Among the entries below, find all lines that include "span" and copy them.

*Exercise material*.
╔══

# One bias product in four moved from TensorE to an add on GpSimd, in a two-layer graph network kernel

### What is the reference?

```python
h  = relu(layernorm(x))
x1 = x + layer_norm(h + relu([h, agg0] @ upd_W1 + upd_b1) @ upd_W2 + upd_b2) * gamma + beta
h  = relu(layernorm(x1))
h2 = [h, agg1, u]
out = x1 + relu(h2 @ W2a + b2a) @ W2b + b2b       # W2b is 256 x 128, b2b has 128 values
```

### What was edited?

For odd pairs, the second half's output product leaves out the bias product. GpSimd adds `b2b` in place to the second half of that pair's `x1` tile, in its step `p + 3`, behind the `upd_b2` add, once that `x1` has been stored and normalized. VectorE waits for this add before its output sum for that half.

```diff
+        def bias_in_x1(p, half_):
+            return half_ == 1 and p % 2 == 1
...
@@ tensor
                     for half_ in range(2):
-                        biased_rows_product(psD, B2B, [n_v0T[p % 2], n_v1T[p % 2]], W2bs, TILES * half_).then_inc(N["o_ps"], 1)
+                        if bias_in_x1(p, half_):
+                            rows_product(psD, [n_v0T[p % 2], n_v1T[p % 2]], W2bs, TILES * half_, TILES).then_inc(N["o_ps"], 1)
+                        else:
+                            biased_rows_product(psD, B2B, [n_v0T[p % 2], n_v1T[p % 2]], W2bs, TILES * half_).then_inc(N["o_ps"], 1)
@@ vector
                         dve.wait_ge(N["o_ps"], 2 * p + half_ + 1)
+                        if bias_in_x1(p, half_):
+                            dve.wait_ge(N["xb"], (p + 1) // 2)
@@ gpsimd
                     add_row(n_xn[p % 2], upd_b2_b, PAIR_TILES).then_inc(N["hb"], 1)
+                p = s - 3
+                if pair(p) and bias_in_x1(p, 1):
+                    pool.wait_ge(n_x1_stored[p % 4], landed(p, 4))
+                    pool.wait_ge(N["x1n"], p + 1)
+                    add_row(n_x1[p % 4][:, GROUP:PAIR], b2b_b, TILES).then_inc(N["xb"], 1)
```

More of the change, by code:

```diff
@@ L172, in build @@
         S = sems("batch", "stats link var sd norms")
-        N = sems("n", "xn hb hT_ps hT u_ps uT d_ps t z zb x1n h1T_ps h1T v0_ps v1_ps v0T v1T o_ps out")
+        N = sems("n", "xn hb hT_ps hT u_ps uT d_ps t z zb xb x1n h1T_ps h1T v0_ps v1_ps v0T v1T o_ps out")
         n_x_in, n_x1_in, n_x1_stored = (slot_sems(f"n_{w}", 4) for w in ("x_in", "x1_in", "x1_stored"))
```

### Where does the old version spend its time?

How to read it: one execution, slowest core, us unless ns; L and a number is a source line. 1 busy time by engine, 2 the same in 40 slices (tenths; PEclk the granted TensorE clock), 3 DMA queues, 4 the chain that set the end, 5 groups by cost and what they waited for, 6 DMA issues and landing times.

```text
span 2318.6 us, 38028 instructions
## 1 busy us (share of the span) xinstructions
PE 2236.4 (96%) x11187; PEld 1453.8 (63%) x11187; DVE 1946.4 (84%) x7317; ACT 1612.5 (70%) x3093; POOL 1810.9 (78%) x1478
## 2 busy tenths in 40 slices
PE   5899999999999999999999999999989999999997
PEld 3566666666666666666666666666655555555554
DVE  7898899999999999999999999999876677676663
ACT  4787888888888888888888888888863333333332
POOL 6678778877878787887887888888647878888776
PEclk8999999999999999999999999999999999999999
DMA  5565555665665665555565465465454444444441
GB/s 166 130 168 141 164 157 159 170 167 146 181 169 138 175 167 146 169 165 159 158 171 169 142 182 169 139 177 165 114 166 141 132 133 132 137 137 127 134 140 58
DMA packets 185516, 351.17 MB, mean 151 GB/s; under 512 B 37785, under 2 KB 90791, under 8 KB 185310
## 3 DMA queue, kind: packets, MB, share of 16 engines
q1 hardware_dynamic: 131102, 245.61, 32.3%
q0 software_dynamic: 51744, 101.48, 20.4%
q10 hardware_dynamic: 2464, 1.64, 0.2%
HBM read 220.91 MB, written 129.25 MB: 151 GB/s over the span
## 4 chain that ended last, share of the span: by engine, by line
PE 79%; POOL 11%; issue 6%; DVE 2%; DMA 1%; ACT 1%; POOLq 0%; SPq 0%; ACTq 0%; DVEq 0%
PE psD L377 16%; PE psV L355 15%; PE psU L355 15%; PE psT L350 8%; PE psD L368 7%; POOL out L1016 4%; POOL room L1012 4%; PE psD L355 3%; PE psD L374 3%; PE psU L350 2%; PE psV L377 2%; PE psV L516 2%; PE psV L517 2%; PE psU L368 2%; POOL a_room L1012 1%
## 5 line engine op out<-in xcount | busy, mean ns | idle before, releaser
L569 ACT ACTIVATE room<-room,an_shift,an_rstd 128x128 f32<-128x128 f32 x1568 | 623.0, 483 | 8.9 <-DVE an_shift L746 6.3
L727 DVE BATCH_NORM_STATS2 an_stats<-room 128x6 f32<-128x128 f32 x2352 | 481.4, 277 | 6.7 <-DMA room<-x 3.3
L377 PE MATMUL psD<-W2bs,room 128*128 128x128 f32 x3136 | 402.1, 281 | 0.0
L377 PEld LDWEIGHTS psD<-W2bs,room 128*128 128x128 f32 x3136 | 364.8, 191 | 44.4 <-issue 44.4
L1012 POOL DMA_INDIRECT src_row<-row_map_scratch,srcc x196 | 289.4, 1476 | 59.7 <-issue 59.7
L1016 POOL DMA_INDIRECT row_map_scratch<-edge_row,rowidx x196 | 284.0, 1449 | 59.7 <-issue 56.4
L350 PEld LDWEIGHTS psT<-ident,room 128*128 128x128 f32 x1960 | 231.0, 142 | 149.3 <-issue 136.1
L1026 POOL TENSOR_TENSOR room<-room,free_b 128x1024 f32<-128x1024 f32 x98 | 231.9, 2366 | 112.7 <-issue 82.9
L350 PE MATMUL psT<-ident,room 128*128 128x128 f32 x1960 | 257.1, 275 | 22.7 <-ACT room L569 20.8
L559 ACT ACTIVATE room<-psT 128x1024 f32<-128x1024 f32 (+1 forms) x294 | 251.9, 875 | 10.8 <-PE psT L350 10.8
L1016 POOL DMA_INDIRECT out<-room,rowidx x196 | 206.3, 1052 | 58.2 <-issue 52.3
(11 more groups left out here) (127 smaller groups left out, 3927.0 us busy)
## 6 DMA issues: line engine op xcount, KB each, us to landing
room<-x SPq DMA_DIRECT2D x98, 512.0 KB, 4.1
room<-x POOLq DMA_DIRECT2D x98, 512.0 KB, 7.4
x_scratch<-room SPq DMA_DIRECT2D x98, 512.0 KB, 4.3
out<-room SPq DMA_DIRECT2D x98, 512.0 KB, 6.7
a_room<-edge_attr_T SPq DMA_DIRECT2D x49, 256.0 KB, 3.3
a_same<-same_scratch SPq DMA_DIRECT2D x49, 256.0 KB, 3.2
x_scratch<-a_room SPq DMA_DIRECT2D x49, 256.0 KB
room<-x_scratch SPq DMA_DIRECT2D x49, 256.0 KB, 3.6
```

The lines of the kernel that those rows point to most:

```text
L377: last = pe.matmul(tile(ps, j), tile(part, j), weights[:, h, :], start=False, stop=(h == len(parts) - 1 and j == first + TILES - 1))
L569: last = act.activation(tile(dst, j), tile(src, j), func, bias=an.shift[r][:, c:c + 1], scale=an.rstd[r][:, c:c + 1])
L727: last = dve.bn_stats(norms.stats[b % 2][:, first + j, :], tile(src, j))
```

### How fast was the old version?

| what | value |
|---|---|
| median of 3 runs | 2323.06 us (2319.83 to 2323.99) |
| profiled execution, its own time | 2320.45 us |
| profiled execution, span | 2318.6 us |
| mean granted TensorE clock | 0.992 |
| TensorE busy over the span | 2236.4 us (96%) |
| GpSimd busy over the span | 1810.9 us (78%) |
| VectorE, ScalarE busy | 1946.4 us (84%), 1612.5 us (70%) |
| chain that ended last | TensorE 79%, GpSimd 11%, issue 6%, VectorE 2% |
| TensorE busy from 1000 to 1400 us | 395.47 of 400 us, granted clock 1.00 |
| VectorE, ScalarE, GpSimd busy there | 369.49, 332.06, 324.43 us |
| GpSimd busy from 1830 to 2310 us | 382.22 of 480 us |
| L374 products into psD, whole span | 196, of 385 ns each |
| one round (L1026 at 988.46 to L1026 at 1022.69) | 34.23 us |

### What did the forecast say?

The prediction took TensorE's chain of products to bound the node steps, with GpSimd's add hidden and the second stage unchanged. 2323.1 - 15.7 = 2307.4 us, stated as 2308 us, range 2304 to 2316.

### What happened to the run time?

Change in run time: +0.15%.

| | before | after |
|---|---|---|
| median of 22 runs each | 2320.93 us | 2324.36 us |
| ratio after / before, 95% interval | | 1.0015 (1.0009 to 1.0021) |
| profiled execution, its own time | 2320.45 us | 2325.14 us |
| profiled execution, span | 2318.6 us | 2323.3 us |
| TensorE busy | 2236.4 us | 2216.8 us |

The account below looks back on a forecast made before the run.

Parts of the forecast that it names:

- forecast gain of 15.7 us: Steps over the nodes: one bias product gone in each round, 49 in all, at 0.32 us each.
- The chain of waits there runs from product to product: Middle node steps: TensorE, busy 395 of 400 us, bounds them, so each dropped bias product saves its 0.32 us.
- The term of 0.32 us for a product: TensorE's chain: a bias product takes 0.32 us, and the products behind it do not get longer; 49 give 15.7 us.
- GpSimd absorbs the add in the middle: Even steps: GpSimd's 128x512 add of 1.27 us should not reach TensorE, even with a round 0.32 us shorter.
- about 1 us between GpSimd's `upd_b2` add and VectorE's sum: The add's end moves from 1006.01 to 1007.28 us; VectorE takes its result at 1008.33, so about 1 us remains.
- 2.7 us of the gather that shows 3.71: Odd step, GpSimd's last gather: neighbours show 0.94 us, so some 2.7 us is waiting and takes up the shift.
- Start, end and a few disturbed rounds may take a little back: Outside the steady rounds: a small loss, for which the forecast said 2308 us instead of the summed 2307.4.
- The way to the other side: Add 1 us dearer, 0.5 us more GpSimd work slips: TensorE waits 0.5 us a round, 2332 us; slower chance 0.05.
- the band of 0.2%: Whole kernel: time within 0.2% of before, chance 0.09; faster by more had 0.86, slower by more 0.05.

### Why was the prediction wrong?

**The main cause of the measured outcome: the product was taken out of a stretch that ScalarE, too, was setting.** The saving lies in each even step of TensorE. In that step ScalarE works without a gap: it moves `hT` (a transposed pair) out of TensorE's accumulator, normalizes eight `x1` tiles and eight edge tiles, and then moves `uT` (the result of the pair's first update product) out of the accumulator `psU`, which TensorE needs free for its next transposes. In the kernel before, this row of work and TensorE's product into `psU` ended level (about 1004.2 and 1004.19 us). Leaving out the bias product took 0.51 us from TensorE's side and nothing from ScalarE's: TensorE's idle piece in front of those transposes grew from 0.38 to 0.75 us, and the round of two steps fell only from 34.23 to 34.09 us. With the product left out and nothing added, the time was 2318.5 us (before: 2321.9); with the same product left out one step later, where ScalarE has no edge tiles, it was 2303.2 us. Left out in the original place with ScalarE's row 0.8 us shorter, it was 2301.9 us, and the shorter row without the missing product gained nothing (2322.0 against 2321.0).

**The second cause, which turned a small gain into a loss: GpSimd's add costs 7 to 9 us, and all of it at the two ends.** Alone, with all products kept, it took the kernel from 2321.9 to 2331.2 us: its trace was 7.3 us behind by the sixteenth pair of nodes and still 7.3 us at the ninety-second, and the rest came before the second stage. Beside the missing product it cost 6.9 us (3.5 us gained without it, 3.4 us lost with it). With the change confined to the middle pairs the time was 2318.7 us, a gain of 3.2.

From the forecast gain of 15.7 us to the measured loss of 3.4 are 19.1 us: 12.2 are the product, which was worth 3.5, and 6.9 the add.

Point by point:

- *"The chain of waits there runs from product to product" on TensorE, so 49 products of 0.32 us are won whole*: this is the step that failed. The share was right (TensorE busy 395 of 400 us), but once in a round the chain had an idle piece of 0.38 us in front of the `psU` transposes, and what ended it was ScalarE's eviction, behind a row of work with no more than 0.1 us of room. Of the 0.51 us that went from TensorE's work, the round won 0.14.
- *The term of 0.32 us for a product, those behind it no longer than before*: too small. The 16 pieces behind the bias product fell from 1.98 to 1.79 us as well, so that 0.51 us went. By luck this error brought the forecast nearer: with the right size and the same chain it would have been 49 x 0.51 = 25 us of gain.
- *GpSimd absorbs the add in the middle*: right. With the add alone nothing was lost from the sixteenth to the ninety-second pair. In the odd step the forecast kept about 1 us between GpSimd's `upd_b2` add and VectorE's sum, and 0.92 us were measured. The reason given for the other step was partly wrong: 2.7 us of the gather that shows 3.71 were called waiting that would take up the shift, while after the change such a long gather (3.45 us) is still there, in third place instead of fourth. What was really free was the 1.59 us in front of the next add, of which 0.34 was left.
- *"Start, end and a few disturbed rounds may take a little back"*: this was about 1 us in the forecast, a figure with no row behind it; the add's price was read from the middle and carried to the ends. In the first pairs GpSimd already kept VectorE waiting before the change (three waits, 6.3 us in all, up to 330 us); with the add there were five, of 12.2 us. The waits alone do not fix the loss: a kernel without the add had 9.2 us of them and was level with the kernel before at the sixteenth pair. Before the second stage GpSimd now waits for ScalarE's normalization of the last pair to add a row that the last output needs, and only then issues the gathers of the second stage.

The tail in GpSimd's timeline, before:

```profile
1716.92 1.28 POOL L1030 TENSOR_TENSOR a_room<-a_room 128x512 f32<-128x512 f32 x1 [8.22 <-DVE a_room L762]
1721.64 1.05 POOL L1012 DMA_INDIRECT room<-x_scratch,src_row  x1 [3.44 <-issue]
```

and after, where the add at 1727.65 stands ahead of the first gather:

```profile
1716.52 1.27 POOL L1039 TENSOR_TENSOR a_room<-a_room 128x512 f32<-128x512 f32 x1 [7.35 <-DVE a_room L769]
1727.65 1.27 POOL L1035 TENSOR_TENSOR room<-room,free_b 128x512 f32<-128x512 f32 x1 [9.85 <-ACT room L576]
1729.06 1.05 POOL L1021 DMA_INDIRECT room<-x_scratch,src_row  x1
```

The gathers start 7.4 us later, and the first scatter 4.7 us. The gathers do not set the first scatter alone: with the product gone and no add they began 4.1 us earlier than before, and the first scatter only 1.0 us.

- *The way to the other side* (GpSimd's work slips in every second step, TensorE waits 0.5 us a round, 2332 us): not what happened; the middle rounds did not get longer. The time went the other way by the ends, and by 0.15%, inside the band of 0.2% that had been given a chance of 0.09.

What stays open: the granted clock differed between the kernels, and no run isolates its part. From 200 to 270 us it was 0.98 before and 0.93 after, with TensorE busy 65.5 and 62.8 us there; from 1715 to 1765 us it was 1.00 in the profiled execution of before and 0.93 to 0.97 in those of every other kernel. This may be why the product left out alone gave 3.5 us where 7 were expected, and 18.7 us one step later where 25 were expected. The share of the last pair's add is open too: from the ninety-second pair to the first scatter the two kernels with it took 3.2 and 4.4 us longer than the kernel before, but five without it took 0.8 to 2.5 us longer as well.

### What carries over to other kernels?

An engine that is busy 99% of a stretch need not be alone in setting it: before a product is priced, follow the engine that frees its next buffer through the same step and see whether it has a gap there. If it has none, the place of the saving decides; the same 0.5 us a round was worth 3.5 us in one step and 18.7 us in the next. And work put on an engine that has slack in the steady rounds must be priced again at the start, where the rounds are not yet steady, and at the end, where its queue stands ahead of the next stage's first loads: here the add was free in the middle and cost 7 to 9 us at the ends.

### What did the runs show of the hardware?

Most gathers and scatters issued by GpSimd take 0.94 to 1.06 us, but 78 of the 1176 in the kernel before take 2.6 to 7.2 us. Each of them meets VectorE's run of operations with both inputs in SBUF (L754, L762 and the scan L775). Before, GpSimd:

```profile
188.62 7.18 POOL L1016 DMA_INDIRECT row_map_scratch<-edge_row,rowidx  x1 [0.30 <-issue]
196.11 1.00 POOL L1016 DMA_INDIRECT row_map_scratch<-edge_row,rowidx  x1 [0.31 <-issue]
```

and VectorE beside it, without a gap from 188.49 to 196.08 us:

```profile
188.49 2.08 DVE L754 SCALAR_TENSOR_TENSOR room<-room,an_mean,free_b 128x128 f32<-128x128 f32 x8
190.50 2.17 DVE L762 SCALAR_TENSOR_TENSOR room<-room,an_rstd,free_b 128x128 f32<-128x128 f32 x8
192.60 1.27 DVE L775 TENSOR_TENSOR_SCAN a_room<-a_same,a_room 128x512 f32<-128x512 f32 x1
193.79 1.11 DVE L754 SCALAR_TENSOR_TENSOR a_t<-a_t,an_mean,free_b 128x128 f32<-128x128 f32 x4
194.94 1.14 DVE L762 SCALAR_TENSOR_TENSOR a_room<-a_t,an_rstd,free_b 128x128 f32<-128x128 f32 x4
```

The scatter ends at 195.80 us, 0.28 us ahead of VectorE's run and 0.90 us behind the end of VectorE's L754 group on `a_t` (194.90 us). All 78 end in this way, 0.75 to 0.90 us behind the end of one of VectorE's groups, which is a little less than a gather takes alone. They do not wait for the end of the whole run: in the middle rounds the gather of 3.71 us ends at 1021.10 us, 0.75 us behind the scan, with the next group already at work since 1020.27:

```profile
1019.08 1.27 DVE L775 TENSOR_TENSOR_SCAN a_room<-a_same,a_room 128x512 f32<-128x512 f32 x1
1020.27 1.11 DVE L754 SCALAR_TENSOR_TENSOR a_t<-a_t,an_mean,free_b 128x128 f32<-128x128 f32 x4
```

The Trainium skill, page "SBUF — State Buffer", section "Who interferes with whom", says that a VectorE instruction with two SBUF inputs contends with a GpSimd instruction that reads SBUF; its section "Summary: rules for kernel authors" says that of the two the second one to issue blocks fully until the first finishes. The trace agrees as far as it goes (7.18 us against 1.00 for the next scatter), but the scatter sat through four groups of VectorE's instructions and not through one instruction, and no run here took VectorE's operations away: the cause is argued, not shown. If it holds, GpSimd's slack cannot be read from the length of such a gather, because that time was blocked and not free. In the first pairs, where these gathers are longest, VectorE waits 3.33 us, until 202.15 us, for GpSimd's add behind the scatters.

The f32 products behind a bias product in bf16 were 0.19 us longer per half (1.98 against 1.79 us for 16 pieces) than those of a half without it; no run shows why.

╚══

*Problem solution*.
span 2318.6 us, 38028 instructions
## 1 busy us (share of the span) xinstructions
HBM read 220.91 MB, written 129.25 MB: 151 GB/s over the span
## 4 chain that ended last, share of the span: by engine, by line
| profiled execution, span | 2318.6 us |
| TensorE busy over the span | 2236.4 us (96%) |
| GpSimd busy over the span | 1810.9 us (78%) |
| L374 products into psD, whole span | 196, of 385 ns each |
| profiled execution, span | 2318.6 us | 2323.3 us |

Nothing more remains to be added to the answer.